Najpierw pojawia się rytm

Z Łukaszem Nicpanem rozmawia Elżbieta Isakiewicz

Fot. Krzysztof Dubiel

Fot. Krzysztof Dubiel

Wyznałeś mi, że na wieść o zamiarze zrobienia z tobą okładkowego wywiadu dla „Nowych Książek” ogarnęło cię przerażenie. „Przecież ja nic nie wiem o poezji!”, złapałeś się za głowę. Ty, autor sześciu zbiorów z wierszami, dostrzeżonych i w większości nagradzanych, oraz dwóch książek prozą, która też jest poezją. Jednocześnie nie masz wątpliwości, że szef kuchni we włoskiej Modenie, bohater wiersza otwierającego twój najnowszy tomik Apel wieczorny, jest poetą. Jak wytłumaczysz ten paradoks?

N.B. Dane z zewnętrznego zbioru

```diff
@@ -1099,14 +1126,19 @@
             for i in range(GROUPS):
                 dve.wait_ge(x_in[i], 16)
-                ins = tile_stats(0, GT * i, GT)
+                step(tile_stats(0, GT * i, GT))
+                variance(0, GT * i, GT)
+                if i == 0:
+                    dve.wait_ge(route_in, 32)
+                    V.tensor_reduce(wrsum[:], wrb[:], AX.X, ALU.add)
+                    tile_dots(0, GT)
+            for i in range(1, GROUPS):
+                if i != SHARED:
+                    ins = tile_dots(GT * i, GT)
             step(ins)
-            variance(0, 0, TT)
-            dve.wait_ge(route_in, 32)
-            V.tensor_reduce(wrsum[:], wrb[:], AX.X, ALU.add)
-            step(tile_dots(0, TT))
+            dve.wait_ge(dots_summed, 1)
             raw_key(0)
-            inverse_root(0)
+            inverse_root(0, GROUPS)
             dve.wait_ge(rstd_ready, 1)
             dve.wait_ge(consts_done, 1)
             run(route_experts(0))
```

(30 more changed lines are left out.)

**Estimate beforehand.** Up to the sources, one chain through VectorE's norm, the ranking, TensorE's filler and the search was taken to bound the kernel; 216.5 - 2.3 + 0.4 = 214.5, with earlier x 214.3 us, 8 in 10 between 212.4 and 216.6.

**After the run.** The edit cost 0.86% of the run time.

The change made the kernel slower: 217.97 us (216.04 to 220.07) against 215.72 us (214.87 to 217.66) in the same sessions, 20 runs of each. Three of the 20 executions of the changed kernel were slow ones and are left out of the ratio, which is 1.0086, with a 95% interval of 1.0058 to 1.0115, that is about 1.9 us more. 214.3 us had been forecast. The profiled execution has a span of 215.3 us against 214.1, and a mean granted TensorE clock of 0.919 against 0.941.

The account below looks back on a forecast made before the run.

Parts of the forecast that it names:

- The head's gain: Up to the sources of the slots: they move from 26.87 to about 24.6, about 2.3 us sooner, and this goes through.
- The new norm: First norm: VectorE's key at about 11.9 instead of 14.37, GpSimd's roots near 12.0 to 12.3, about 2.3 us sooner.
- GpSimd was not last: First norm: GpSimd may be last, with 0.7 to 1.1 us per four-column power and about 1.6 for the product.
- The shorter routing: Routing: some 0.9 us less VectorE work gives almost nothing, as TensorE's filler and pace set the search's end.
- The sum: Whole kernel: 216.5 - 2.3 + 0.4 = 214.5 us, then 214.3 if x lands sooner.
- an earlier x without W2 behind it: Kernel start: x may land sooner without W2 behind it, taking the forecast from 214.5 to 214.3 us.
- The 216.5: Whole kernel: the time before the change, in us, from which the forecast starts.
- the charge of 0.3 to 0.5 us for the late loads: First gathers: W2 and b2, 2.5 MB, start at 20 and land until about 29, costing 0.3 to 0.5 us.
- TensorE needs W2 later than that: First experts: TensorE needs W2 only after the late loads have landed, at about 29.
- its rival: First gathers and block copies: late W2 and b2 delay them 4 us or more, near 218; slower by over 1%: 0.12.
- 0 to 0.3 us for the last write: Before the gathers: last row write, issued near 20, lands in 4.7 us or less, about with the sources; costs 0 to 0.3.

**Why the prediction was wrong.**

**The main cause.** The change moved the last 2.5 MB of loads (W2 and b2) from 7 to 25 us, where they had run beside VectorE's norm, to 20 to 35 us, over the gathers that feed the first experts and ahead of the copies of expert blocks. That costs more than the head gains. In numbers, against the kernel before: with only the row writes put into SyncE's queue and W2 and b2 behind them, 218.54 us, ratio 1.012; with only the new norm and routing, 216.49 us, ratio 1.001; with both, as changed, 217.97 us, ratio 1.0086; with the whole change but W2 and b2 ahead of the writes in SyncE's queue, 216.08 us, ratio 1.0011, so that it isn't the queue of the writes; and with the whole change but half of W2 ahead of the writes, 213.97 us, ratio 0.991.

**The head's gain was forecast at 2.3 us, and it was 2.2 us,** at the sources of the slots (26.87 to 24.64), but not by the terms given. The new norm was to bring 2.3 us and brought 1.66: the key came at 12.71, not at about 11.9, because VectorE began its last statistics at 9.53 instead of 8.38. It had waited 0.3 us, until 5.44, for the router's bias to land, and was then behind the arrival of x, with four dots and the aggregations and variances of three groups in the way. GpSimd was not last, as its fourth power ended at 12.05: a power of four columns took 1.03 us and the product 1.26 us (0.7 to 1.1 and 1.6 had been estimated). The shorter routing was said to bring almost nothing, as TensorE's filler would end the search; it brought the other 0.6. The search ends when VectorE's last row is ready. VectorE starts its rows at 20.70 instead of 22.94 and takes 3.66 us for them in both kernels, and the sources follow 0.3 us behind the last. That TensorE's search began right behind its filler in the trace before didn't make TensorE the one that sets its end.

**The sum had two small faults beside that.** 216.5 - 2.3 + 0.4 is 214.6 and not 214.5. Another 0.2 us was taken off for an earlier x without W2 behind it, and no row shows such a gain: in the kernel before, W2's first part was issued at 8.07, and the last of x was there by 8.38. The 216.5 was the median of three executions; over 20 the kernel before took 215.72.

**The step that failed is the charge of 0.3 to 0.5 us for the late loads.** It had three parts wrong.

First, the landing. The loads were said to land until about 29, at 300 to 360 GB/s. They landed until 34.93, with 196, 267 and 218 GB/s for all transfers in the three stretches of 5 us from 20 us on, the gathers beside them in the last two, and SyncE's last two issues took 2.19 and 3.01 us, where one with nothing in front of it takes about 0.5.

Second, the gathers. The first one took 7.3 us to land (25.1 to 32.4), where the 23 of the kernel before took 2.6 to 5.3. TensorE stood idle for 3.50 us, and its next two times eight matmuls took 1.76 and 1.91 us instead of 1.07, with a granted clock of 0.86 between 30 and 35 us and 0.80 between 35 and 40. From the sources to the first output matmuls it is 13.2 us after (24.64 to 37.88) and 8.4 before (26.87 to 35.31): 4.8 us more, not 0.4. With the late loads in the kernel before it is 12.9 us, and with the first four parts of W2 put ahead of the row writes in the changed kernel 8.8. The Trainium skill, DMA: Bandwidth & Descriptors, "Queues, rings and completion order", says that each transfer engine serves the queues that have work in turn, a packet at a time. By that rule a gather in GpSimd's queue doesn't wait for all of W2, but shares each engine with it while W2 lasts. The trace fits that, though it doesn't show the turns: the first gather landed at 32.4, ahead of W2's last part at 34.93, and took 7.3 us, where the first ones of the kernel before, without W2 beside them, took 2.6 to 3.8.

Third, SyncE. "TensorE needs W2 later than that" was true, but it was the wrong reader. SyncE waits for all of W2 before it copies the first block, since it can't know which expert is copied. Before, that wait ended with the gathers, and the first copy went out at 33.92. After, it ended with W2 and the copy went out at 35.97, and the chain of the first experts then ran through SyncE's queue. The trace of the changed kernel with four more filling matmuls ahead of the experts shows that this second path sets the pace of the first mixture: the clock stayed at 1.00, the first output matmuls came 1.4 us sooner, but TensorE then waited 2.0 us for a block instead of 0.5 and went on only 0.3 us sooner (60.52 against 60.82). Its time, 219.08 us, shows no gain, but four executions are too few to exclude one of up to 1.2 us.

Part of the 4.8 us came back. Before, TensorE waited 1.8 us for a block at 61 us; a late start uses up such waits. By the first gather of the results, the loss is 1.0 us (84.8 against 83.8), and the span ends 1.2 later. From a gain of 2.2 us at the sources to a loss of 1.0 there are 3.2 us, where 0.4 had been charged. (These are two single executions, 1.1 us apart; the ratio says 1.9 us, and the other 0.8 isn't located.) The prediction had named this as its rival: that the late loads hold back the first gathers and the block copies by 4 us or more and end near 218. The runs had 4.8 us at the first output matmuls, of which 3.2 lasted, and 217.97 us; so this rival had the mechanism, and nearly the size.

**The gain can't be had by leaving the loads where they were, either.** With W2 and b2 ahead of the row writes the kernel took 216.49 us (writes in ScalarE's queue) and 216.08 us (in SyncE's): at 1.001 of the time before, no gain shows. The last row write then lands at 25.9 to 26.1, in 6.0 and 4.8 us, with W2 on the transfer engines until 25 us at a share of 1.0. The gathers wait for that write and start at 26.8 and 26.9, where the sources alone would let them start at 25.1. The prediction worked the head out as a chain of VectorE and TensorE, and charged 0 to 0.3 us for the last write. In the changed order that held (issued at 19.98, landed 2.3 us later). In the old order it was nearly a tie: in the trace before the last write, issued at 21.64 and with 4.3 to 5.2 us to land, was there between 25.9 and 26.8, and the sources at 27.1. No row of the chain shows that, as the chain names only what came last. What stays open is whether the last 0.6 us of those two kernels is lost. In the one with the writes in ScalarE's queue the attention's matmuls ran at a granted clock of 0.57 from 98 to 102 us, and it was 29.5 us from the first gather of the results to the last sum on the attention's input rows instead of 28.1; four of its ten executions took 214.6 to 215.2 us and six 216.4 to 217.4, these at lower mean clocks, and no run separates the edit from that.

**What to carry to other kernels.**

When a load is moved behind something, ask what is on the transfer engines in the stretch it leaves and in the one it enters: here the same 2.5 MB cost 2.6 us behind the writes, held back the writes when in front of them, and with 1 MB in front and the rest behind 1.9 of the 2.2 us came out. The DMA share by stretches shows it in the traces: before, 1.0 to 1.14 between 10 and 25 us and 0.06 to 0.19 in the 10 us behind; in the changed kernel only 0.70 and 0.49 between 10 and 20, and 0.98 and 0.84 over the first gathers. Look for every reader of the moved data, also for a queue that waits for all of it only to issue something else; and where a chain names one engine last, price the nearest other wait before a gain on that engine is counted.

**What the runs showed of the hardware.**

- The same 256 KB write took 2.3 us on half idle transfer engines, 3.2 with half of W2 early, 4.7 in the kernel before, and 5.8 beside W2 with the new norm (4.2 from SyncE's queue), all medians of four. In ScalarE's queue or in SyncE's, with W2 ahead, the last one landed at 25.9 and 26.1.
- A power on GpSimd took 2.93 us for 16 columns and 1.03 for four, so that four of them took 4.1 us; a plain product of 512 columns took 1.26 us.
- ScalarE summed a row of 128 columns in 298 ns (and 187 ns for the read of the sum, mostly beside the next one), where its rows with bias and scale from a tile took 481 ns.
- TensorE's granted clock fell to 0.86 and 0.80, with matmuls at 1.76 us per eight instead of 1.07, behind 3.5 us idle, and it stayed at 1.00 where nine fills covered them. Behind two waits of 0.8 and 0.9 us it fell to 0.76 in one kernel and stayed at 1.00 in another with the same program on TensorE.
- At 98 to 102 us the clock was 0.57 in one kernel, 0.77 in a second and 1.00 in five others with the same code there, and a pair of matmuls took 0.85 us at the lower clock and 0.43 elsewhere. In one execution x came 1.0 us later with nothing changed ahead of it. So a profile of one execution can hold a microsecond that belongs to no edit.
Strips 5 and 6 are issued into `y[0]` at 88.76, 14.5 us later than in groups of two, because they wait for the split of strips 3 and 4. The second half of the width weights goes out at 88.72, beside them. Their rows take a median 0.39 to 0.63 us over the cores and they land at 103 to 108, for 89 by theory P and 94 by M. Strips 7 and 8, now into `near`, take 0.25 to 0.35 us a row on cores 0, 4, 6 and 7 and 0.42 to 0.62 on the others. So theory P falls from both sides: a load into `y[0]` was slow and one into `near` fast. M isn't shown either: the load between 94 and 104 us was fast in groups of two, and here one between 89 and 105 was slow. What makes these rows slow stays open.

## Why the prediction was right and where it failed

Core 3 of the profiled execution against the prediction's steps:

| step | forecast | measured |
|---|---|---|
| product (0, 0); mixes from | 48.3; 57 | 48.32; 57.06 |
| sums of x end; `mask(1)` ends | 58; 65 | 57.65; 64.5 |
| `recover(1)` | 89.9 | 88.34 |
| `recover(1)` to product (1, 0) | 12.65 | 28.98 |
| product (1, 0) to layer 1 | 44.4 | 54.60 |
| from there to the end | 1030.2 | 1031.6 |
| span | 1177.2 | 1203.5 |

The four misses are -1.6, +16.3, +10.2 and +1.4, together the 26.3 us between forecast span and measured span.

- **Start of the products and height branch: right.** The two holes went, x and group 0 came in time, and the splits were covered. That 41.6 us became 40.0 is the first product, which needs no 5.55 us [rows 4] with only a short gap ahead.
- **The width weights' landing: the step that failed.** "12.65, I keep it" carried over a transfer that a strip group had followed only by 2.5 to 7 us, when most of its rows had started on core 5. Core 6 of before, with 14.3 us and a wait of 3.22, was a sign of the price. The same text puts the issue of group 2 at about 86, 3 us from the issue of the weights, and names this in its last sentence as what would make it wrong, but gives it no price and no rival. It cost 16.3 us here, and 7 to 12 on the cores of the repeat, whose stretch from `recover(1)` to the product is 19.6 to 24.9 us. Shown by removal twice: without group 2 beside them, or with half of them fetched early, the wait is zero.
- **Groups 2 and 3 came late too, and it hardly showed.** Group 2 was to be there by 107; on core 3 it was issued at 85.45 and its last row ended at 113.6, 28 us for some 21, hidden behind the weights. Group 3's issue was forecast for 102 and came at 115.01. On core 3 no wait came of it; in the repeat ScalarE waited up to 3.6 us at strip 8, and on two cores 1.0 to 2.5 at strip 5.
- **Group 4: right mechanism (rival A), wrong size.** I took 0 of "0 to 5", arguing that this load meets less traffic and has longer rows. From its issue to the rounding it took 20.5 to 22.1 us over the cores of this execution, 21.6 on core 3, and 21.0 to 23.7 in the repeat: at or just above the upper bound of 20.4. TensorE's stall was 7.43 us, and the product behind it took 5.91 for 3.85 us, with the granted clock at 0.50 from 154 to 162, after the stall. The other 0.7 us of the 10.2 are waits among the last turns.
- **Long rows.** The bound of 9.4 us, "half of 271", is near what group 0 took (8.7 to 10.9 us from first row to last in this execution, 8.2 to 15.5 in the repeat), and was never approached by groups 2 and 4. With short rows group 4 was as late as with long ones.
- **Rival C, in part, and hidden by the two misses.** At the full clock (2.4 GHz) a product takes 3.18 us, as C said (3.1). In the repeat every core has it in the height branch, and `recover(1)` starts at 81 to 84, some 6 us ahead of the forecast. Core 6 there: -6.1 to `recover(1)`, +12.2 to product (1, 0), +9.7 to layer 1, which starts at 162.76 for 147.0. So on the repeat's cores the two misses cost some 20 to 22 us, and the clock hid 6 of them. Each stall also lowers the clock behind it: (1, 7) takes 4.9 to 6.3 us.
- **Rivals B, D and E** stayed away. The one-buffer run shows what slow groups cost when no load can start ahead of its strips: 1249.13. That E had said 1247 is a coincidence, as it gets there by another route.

Przypuszczam, że nie jestem jedynym poetą (do niedawna wstydziłem się tego słowa, nie brałem go do siebie), który tego nie wie. Czym jest poezja, jak powstaje w umyśle niektórych ludzi, szczególnie w twoim własnym? Wpadłem kiedyś na taki koncept: poezja jest dialogiem dwóch istot. Człowieka obdarzonego pewną specyficzną zdolnością oraz języka, ojczystego języka tej osoby. Oni ze sobą dialogują. Czasem jeden zaczyna rozmowę, czasem drugi. W powieści, jak słyszę, dialogują tak ze sobą autor i stworzone przez niego postaci, gdy już okrzepną i nabiorą samodzielności. Pisała o tym m.in. Olga Tokarczuk w Czułym narratorze. Ta druga istota, język, odzywa się np. w te słowa (ni stąd, ni zowąd, w umyśle tej pierwszej), mówi: „godzina drobiazgowa”. I tego właśnie człowiek nie wie, dlaczego to usłyszał w swojej głowie, dlaczego mu się tak pomyślało. Ale to wystarczy, żeby jak skwarki na patelni zaskwierczały zarodki wiersza. Wychodząc od nich, poeta może napisać wiersz o miłości do kota albo opisać wzgórze wawelskie w deszczowy wieczór. Wychodząc od takich zarodków, może powędrować w najróżniejsze strony. Szef kuchni z Modeny, o którym przeczytałem w jakimś reportażu z kolorowymi zdjęciami, okazał się takim zarodkiem. Nagle zaskwierczał na mojej patelni. I zaczął biegać po targu, wśród konkretów, owoców morza, „koszy oliwek i cytryn” jak z wiersza Miłosza Campo di Fiori. Ten targ i to skojarzenie uczyniły mi szefa kuchni z Modeny poetą. Istotą poezji, jeśli cokolwiek, jest bowiem konkret i odpowiednie dlań słowo. Rzecz i słowo.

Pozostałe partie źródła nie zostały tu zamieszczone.